3. Trevor Kuntar made his NHL debut because Tuch missed the game with an illness. Kuntar, a 24-year-old third-round pick of the Boston Bruins, signed an AHL deal with the Sabres organization over the summer. This week, the team decided to sign the Buffalo native to a one-year, two-way contract and call him up to the NHL roster.

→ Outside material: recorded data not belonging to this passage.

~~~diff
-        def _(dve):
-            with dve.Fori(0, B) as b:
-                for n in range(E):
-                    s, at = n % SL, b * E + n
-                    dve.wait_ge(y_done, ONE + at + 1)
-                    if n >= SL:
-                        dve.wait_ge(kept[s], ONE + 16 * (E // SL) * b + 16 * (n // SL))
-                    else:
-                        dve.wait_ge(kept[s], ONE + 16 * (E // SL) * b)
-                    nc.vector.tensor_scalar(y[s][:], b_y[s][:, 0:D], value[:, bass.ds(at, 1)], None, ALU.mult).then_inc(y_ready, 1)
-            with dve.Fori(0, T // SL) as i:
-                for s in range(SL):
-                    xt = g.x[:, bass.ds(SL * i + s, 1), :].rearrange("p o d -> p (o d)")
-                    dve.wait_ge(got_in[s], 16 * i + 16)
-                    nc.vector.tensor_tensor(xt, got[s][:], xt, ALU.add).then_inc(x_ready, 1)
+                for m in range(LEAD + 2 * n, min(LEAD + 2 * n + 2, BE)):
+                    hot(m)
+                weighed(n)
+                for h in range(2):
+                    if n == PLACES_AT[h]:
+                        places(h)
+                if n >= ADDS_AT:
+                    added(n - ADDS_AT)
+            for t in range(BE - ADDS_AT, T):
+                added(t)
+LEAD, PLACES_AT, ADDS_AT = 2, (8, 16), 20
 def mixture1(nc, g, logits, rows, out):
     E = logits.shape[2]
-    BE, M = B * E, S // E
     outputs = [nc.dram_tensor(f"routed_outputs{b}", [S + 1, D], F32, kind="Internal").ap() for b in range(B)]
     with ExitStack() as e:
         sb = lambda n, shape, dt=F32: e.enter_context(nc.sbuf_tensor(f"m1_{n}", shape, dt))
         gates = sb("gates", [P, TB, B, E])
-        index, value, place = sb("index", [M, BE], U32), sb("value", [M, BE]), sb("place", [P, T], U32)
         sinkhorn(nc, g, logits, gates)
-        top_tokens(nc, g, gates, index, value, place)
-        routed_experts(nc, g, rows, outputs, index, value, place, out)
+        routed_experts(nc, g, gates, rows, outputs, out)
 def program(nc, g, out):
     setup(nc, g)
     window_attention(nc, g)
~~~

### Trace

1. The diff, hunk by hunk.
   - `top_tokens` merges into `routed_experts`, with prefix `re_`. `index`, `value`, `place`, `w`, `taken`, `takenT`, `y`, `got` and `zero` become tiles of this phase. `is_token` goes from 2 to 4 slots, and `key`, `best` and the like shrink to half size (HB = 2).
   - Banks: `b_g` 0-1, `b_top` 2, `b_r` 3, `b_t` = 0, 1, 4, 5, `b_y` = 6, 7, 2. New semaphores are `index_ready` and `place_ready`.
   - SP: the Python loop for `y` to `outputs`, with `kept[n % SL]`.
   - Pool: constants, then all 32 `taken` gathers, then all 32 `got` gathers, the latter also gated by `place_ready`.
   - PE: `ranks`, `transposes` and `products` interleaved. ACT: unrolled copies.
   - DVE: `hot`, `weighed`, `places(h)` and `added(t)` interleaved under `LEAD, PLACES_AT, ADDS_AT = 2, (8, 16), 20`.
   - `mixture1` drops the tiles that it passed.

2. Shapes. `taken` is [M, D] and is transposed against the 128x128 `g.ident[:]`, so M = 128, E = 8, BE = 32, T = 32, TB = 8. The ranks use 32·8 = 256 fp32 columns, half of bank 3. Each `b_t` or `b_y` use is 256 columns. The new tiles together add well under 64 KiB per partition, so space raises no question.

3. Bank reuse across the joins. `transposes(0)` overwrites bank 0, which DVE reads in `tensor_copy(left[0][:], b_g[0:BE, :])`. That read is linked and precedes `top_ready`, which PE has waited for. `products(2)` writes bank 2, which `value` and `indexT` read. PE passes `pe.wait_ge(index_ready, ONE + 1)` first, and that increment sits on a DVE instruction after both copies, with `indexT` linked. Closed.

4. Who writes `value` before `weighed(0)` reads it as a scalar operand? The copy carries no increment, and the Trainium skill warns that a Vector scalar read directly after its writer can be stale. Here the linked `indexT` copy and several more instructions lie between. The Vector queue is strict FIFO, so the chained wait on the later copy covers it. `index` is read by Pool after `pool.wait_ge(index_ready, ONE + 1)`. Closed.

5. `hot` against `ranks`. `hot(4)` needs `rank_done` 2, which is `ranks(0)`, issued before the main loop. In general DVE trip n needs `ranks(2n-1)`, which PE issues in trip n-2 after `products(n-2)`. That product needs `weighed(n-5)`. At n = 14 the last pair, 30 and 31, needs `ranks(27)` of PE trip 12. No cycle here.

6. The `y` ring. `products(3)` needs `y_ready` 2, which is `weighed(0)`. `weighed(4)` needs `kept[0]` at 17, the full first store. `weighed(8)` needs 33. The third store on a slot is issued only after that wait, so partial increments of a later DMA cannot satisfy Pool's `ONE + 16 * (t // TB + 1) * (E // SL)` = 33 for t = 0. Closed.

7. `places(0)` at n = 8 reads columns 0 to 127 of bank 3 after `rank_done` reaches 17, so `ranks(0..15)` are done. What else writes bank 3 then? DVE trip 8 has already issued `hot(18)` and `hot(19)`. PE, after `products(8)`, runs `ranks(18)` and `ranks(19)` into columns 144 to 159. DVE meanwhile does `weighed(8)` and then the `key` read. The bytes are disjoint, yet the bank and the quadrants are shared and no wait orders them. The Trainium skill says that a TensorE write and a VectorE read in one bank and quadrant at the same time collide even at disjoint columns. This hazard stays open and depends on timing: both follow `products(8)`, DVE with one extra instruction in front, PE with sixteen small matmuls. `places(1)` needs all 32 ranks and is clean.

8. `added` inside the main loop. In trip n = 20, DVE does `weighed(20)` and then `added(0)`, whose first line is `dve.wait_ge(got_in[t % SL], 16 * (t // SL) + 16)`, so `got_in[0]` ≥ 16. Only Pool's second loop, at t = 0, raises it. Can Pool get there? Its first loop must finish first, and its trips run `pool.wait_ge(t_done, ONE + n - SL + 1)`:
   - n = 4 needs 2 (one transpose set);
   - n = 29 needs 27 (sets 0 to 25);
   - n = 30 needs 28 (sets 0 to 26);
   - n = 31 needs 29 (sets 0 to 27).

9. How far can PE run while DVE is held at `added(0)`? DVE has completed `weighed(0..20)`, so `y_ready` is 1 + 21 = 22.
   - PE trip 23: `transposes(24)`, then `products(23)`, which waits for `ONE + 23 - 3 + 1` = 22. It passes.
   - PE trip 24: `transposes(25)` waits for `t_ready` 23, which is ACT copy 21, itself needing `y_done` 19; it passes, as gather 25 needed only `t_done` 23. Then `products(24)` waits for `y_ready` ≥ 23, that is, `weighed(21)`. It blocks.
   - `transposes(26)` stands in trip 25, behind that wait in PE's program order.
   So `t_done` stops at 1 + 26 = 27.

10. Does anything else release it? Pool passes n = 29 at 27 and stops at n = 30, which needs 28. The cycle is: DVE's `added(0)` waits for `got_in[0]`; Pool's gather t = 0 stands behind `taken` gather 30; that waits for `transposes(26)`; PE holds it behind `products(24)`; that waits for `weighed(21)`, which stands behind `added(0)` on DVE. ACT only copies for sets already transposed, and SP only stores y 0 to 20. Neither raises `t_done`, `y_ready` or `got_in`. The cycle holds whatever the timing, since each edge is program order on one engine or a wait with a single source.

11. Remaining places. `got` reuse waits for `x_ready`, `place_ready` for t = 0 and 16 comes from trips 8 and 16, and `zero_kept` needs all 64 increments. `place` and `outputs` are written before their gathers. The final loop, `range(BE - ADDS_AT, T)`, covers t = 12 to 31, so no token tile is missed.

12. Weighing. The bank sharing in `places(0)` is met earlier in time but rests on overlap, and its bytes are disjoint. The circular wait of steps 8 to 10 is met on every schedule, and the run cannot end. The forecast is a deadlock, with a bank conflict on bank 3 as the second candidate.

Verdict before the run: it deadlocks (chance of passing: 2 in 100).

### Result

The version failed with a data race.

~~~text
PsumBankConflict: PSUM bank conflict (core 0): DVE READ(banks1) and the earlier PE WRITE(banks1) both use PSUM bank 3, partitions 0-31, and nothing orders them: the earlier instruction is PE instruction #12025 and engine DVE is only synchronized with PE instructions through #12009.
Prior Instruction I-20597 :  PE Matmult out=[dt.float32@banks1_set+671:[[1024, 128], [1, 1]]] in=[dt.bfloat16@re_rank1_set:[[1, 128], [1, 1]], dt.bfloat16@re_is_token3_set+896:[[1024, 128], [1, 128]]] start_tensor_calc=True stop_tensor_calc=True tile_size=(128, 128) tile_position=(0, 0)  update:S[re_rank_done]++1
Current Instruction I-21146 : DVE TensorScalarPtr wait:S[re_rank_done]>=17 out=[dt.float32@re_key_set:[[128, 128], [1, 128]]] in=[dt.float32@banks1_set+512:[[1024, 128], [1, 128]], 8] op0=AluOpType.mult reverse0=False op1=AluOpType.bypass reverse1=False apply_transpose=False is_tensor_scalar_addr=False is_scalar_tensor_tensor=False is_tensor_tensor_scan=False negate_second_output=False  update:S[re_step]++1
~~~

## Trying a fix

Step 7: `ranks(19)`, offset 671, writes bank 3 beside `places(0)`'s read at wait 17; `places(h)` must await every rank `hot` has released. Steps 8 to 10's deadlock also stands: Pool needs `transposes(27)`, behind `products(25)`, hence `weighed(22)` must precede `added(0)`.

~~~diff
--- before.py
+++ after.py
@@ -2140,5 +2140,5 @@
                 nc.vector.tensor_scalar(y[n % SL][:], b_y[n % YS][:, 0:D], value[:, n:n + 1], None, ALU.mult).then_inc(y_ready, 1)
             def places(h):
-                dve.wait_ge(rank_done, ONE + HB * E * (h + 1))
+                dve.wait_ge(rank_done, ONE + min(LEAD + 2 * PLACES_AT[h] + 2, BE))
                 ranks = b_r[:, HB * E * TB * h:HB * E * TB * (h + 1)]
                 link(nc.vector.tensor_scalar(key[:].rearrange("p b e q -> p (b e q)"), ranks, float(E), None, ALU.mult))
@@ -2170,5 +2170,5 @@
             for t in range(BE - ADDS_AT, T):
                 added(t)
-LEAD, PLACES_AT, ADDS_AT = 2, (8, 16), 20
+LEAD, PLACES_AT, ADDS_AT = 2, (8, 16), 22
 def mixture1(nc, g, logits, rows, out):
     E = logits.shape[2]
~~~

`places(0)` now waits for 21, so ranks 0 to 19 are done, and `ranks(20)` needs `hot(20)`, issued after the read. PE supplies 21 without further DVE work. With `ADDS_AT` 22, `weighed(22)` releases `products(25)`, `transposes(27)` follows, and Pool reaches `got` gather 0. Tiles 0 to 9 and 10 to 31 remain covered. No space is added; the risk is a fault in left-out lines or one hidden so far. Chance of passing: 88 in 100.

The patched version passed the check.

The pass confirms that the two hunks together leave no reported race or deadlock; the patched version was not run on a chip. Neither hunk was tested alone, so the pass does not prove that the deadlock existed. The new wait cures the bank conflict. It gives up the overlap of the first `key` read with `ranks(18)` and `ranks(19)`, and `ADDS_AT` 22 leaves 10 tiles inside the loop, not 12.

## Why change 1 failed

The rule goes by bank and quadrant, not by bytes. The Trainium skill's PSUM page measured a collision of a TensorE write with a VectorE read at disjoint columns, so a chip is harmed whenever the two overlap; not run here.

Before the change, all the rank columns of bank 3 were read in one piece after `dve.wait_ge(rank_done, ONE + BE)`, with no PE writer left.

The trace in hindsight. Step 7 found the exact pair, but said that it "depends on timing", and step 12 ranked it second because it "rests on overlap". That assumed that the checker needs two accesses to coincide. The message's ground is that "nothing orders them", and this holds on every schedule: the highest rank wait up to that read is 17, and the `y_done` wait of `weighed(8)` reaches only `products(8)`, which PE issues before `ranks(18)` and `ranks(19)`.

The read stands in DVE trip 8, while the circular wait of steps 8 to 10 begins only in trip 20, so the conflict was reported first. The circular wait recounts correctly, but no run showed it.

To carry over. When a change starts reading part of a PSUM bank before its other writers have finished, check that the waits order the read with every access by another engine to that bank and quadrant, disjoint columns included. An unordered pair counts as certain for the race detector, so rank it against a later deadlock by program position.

He had a hectic travel day Wednesday, taking a three-hour car ride from Belleville, Ont., to Toronto for a flight to Vancouver that arrived at midnight PT. That didn’t stop him from playing with a ton of tenacity in roughly five minutes of ice time in a fourth-line role.

ROOKIE LAP ALERT‼️

Welcome to the @NHL, Trevor Kuntar!#LetsGoBuffalo | @DYouville pic.twitter.com/UOuesXGOdj

— Buffalo Sabres (@BuffaloSabres) December 12, 2025

“I liked his shifts,” Ruff said. “He finished bodies hard. He competed hard on the puck. A lot of times, winning on the road isn’t about skill. It’s about the real hard compete. Every time I put him on the ice, the compete was good.”